Start of RECORDS FOR THIS TASK

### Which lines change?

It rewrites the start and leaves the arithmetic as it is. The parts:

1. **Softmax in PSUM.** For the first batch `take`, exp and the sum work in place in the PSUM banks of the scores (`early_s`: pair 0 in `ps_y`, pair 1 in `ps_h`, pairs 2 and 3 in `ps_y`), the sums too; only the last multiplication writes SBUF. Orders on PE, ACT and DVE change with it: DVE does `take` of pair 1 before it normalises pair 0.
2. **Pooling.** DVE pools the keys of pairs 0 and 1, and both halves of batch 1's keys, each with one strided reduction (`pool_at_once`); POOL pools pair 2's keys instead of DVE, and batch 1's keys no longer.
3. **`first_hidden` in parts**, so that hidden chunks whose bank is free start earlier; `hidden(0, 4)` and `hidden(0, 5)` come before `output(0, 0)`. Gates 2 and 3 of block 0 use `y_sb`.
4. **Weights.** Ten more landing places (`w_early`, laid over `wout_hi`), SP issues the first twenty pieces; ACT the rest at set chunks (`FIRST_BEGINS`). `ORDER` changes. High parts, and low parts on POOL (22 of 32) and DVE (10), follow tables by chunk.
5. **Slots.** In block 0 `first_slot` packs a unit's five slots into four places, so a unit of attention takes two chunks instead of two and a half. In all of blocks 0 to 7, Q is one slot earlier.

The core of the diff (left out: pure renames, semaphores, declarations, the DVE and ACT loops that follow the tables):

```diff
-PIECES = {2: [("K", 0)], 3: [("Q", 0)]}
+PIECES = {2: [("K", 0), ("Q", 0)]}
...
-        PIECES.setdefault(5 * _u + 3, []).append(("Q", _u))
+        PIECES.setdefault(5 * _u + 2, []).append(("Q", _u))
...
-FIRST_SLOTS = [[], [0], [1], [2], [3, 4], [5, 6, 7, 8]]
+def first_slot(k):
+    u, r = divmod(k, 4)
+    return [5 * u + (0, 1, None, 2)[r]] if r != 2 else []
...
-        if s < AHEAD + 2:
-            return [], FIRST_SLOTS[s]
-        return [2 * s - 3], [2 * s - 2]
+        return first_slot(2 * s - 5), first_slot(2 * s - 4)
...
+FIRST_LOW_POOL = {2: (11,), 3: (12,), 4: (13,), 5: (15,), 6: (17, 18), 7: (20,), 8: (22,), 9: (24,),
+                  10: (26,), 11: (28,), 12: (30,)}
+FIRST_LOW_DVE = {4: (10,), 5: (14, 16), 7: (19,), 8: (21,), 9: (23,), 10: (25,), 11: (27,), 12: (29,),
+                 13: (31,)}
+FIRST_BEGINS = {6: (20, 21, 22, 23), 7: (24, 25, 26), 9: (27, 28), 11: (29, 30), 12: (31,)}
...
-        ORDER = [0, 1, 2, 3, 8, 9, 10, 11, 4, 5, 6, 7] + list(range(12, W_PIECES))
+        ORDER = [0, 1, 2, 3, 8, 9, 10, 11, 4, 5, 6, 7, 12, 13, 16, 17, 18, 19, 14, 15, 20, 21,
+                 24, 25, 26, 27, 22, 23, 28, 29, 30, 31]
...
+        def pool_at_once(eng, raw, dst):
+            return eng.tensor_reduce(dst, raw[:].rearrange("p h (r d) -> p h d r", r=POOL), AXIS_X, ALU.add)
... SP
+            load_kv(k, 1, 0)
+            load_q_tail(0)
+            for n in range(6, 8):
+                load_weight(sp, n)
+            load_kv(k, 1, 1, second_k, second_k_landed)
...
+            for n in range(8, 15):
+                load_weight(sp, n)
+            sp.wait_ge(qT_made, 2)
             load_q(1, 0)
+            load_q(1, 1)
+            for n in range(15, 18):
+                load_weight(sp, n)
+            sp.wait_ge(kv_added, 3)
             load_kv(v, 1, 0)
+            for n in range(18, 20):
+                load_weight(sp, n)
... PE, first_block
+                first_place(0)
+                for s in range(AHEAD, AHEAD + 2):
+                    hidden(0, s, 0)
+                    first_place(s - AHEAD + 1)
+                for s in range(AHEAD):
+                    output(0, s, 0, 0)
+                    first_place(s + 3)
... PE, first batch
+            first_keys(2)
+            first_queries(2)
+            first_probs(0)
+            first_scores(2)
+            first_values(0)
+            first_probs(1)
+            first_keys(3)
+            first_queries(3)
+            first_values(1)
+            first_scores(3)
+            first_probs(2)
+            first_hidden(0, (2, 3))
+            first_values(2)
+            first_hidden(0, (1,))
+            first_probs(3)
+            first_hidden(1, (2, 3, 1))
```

End of RECORDS FOR THIS TASK

WHAT YOU NEED TO DO:
Wherever a line in the data above holds "chunks", copy that line.

OUTPUT OF THE TASK:
3. **`first_hidden` in parts**, so that hidden chunks whose bank is free start earlier; `hidden(0, 4)` and `hidden(0, 5)` come before `output(0, 0)`. Gates 2 and 3 of block 0 use `y_sb`.
4. **Weights.** Ten more landing places (`w_early`, laid over `wout_hi`), SP issues the first twenty pieces; ACT the rest at set chunks (`FIRST_BEGINS`). `ORDER` changes. High parts, and low parts on POOL (22 of 32) and DVE (10), follow tables by chunk.
5. **Slots.** In block 0 `first_slot` packs a unit's five slots into four places, so a unit of attention takes two chunks instead of two and a half. In all of blocks 0 to 7, Q is one slot earlier.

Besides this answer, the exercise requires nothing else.